Journalists are arriving at the hotel to document this weekend’s celebrations and plans for the electric rail line through the Park—plans which are being negotiated as I write. My greatest fear is that one of these journalists will get bored and wander into camp one day, see Rutherford talking to his raven, and the story will be plastered all over the New York and Chicago press. I will be the laughing stock of the scientific community. I can hardly show my face at the hotel as it is, since there is not a person in the Park who has not seen or at least heard about the fat man and his turkey-gobbling bird.
Of course, this weather has not helped my state of mind. Even though it is early in the afternoon, the sky is as black as Rutherford’s raven so I am forced to write to you by candlelight. But the sky is not nearly as black as I feel inside.
This morning a friend of Miss Bartram’s arrived, with the intention, I am certain, of taking her back home with him. He could not have arrived at a worse time. Miss Bartram is devel
oping into a reliable and helpful assistant. She is steadfast in her commitment to science and considerate almost to a fault of the limitations of our meagre expedition. I have come to rely on her contributions as well as her good judgment in so many instances that I cannot even begin to tell you how much she would be missed, should she decide to leave. Worse yet, it is now July, which is peak collecting time in the Park. I could not possibly manage all there is to do without her.
But she is young, with her whole life ahead of her, and this is, in all honesty, no place for a woman on her own. If this friend is as serious in his intentions as he appears to be, perhaps this would be the best option for her, as disastrous as it would be for me personally. So when she came to ask permission to leave camp for the afternoon, I naturally gave my consent. I suggested, in fact, that she spend the entire weekend at the hotel. We cannot make any progress in this weather anyway, so she might as well enjoy a few days of comfort and warmth, regardless of her final decision. Besides, with the Independence Day celebrations ahead of us, this is a fine weekend to spend at the hotel. Many young people and much excitement, I am told. Given my state of mind, however, I think I had best weather the weekend here.

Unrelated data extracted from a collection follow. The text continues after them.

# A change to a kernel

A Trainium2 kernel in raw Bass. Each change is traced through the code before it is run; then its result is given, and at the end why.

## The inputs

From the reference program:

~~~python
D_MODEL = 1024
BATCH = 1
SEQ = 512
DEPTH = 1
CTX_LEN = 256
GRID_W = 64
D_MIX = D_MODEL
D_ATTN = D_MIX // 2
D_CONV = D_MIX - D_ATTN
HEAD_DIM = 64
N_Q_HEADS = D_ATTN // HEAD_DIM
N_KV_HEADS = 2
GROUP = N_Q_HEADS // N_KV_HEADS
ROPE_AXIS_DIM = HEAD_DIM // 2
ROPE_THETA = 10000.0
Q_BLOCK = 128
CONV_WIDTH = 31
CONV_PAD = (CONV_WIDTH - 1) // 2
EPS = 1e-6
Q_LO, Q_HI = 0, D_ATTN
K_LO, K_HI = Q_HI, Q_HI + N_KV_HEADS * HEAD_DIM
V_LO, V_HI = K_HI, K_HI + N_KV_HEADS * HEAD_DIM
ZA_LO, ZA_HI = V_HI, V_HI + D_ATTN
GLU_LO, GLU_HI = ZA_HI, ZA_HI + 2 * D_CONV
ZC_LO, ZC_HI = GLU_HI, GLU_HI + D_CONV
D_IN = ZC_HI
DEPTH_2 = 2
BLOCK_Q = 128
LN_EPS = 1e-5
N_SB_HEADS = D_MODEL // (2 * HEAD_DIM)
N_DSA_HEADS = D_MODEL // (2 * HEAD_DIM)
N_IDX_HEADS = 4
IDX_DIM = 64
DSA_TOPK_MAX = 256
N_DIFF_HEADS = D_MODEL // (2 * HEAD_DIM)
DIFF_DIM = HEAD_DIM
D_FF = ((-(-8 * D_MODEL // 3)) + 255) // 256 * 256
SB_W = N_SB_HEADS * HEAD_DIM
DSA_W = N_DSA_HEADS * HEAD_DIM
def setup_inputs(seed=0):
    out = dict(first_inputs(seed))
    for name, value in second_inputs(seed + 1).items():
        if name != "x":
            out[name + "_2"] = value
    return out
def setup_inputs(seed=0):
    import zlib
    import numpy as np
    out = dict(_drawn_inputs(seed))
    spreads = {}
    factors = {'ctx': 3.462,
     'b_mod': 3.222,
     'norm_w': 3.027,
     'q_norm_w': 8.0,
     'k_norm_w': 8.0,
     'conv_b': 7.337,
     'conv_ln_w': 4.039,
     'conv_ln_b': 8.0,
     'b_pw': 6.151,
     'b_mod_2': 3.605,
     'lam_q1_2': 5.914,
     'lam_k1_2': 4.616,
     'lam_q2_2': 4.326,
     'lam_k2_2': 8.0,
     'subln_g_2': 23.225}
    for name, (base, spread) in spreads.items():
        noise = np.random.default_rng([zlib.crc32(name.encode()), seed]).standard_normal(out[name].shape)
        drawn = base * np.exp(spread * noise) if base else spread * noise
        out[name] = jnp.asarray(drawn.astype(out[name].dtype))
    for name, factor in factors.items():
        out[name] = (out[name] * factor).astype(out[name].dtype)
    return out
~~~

As if things were not bleak enough, President Healey arrived at the hotel this morning, ostensibly to check on our progress and enjoy the celebrations, but instinct tells me he is more interested in checking on tentative conversations about the herbarium I have had with representatives from the railroad (how he found out about those talks I am sure I will never know). He is, no doubt, anxious to initiate conversations of his own.
If ever there were an opportunity to raise funds for the herbarium, it is now, with every principal employee of the railroad in residence at the hotel, along with half the U.S. Congress and their staff. Thanks to a special shipment of alcohol and cigars brought in for the weekend, these gentlemen are in a good humor to bargain, and bargain they will.